Prompt >> From the data below, return the exact lines starting at the line containing "# ... lines 89 to 118 stand in the diff" and ending at the line containing "nc.vector.reciprocal(rsum, rsum)", both included, and nothing else.

-------------------------

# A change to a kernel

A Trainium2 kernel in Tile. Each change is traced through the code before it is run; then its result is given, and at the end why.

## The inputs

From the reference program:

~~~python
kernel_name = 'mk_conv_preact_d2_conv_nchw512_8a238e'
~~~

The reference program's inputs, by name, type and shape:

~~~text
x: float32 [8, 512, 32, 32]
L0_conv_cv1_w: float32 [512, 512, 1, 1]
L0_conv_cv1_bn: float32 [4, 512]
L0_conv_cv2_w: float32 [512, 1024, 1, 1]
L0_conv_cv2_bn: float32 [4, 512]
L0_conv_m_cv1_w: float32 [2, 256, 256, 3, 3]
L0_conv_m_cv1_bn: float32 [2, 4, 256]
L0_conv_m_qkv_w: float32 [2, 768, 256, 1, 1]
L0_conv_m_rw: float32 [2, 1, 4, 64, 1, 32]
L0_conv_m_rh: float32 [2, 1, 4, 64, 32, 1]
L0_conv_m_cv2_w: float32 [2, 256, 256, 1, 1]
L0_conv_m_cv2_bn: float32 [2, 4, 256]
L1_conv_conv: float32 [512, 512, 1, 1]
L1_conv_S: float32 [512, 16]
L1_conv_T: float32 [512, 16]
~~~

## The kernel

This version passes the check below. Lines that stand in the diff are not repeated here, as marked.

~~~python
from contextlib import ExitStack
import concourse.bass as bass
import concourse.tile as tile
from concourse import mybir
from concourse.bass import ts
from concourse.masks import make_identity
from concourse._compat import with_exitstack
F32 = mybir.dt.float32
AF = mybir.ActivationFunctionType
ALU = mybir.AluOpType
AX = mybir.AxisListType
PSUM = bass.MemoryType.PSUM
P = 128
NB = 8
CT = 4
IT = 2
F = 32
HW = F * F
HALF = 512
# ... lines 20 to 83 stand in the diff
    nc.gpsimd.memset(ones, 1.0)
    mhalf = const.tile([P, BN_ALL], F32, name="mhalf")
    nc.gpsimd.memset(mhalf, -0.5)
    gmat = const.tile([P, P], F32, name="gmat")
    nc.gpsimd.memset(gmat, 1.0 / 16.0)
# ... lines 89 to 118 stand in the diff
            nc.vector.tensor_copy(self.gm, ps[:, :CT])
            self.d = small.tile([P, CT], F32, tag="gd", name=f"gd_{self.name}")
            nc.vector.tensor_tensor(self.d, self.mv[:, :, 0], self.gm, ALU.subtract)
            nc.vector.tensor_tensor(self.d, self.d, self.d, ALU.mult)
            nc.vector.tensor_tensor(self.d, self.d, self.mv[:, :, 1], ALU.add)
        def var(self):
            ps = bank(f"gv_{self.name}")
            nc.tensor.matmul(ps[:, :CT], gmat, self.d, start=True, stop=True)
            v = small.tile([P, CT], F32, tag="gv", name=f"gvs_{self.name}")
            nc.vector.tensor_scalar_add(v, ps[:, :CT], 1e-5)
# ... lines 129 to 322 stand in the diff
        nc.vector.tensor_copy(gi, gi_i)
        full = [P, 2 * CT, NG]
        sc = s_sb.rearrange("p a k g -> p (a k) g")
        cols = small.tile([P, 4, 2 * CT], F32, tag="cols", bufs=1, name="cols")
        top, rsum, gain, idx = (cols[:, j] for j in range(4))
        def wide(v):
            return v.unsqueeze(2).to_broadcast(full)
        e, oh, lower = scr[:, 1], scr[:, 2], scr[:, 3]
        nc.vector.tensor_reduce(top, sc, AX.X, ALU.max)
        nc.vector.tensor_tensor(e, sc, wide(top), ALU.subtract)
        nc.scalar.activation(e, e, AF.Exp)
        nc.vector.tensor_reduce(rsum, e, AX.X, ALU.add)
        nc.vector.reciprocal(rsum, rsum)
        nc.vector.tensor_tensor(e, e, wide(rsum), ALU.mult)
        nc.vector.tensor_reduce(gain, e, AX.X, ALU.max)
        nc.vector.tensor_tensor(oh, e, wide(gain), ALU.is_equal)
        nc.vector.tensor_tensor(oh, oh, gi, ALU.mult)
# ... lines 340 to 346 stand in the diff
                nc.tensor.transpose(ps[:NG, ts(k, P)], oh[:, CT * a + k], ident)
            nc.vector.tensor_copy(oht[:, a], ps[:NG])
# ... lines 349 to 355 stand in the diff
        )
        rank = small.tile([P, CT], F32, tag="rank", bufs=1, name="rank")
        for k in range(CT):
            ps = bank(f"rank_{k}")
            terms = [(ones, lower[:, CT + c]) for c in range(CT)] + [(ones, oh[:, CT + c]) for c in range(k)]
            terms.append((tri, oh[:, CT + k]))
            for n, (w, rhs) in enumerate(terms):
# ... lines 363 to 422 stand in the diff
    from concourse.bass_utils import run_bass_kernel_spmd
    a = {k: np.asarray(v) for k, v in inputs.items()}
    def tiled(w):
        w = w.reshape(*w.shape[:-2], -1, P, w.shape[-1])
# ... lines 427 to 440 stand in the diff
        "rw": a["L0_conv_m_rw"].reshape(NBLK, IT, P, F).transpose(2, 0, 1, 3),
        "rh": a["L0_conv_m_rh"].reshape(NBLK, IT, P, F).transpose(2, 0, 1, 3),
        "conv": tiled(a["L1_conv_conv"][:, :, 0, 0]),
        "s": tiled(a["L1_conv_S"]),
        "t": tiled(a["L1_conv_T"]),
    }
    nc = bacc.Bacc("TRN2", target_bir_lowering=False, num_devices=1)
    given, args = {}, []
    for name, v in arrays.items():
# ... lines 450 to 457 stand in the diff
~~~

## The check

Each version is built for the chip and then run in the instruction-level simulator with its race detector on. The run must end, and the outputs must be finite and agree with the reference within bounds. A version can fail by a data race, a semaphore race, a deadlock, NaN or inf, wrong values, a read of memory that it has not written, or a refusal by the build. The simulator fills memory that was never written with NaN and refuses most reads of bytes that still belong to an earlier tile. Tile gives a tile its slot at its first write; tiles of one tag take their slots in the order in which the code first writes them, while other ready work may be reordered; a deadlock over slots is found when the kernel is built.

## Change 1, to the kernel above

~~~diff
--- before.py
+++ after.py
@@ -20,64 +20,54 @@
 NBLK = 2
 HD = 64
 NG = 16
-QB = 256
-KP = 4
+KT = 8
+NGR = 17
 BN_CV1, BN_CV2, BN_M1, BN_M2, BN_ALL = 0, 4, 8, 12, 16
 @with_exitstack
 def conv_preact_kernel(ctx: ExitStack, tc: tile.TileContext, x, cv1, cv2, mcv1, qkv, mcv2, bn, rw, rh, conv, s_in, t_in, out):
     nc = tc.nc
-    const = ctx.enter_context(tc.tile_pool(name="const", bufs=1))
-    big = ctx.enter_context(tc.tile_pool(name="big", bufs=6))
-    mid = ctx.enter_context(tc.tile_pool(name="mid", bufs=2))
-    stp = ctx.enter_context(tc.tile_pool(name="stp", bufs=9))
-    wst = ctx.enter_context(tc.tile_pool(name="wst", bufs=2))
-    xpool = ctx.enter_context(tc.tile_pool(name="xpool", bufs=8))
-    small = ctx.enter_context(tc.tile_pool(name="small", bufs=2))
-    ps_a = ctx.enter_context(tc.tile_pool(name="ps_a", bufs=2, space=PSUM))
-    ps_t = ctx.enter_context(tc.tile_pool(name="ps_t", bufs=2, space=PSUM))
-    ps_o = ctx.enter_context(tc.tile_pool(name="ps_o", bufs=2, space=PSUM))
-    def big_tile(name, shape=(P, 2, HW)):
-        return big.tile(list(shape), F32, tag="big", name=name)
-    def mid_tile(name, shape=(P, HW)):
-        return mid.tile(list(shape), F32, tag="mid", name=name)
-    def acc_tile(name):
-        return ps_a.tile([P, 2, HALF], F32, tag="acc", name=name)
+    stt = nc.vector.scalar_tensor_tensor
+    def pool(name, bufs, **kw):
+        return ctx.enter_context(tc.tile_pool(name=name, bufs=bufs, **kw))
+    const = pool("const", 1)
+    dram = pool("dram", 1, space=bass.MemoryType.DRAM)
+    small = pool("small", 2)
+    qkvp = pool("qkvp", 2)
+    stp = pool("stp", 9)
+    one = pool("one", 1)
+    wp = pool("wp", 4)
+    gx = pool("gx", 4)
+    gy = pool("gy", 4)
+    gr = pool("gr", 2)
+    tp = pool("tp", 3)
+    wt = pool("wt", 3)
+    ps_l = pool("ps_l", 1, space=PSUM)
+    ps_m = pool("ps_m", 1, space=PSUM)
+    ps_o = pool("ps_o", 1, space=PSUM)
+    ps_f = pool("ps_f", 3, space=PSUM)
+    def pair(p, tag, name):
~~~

-------------------------

Exercise solution >>
# ... lines 89 to 118 stand in the diff
            nc.vector.tensor_copy(self.gm, ps[:, :CT])
            self.d = small.tile([P, CT], F32, tag="gd", name=f"gd_{self.name}")
            nc.vector.tensor_tensor(self.d, self.mv[:, :, 0], self.gm, ALU.subtract)
            nc.vector.tensor_tensor(self.d, self.d, self.d, ALU.mult)
            nc.vector.tensor_tensor(self.d, self.d, self.mv[:, :, 1], ALU.add)
        def var(self):
            ps = bank(f"gv_{self.name}")
            nc.tensor.matmul(ps[:, :CT], gmat, self.d, start=True, stop=True)
            v = small.tile([P, CT], F32, tag="gv", name=f"gvs_{self.name}")
            nc.vector.tensor_scalar_add(v, ps[:, :CT], 1e-5)
# ... lines 129 to 322 stand in the diff
        nc.vector.tensor_copy(gi, gi_i)
        full = [P, 2 * CT, NG]
        sc = s_sb.rearrange("p a k g -> p (a k) g")
        cols = small.tile([P, 4, 2 * CT], F32, tag="cols", bufs=1, name="cols")
        top, rsum, gain, idx = (cols[:, j] for j in range(4))
        def wide(v):
            return v.unsqueeze(2).to_broadcast(full)
        e, oh, lower = scr[:, 1], scr[:, 2], scr[:, 3]
        nc.vector.tensor_reduce(top, sc, AX.X, ALU.max)
        nc.vector.tensor_tensor(e, sc, wide(top), ALU.subtract)
        nc.scalar.activation(e, e, AF.Exp)
        nc.vector.tensor_reduce(rsum, e, AX.X, ALU.add)
        nc.vector.reciprocal(rsum, rsum)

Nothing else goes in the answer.